# Your goal
Read through the listing below and copy each line in which the word "scalar" occurs.

# Supplied data
Start of Block
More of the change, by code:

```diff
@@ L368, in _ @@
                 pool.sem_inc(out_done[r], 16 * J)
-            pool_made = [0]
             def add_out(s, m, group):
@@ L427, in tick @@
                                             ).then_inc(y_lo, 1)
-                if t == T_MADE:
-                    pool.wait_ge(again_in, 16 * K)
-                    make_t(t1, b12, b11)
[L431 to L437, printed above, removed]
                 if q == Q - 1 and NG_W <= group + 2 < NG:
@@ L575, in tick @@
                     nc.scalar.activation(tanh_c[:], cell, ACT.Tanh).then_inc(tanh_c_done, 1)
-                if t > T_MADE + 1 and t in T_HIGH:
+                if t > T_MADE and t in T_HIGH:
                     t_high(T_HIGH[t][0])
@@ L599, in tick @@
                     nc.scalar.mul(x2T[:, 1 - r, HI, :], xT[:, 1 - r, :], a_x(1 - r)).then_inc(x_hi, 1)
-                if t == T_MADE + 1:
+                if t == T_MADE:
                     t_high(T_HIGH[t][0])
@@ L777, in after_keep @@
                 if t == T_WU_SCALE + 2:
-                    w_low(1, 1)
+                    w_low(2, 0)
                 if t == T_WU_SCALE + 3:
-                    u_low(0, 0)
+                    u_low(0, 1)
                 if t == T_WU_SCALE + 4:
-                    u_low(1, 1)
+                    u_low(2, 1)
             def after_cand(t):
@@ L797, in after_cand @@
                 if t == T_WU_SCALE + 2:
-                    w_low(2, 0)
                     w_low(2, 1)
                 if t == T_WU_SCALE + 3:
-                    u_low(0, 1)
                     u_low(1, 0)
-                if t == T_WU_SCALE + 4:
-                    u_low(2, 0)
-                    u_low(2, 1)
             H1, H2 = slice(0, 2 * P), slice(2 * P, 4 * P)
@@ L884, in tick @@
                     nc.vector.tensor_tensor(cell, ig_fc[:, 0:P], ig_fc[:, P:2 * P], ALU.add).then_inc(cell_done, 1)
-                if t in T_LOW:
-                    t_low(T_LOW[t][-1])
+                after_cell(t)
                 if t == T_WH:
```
End of Block
# Task response
                     nc.scalar.activation(tanh_c[:], cell, ACT.Tanh).then_inc(tanh_c_done, 1)
                     nc.scalar.mul(x2T[:, 1 - r, HI, :], xT[:, 1 - r, :], a_x(1 - r)).then_inc(x_hi, 1)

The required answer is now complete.